Work task:
Count the lines in the entries that contain the string "mult". State nothing but the number.

Supplied records:

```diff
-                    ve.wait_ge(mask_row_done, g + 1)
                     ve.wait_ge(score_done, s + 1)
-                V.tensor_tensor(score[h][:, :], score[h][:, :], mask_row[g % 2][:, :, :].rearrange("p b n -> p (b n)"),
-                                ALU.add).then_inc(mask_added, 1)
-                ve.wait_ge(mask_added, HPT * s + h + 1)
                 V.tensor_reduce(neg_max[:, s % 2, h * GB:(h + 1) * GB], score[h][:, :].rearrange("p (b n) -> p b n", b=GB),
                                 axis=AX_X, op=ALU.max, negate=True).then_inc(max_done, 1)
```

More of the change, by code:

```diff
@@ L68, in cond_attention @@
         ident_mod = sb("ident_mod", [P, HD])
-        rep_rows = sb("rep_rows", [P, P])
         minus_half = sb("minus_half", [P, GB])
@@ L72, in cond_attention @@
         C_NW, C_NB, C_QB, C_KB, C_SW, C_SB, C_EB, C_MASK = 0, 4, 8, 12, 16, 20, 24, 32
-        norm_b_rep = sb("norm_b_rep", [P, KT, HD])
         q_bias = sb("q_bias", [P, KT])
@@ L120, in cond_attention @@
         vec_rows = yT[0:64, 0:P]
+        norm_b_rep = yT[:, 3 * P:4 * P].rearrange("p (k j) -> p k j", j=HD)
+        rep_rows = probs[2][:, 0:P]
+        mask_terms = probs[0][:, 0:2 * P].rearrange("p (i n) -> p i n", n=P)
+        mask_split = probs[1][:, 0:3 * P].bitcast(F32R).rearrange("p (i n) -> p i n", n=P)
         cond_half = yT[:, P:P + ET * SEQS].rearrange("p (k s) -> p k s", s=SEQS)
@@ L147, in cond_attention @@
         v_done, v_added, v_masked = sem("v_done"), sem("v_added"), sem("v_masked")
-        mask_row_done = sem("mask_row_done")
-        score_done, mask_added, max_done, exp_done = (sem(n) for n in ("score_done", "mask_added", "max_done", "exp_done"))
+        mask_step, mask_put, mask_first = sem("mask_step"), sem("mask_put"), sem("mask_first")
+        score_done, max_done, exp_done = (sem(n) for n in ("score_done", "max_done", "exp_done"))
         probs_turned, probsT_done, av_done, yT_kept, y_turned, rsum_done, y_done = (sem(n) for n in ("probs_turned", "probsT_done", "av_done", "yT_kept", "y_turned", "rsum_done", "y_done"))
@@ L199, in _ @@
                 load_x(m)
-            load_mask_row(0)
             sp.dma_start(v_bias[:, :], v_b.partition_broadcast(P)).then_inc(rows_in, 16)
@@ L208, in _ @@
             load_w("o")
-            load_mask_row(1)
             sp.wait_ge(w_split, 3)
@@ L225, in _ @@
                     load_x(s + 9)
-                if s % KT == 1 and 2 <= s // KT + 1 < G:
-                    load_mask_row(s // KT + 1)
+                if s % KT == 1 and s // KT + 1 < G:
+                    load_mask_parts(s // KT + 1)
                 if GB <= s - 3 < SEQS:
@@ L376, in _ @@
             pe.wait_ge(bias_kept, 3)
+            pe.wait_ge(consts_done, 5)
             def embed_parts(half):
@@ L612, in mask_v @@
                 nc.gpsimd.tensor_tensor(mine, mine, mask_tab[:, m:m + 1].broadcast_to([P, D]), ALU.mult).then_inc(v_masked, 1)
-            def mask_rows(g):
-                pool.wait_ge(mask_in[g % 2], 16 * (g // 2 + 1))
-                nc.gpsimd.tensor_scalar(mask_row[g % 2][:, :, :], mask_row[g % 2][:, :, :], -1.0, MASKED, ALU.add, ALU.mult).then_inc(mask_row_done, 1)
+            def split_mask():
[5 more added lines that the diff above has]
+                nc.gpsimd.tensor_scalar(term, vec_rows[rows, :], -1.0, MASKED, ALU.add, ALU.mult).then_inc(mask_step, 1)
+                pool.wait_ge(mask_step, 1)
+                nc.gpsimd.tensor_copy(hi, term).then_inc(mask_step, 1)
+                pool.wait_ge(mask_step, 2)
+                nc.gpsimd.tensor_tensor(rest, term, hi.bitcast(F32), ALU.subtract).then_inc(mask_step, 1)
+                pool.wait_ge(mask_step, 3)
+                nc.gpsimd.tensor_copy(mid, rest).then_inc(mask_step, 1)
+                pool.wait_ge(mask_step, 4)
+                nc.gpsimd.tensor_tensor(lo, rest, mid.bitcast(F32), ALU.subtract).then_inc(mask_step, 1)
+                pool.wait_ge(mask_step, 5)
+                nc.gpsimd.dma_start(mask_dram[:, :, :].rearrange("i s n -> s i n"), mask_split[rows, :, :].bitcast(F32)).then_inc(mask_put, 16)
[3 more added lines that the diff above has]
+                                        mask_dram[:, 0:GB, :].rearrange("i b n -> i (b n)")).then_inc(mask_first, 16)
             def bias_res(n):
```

Answer space:
3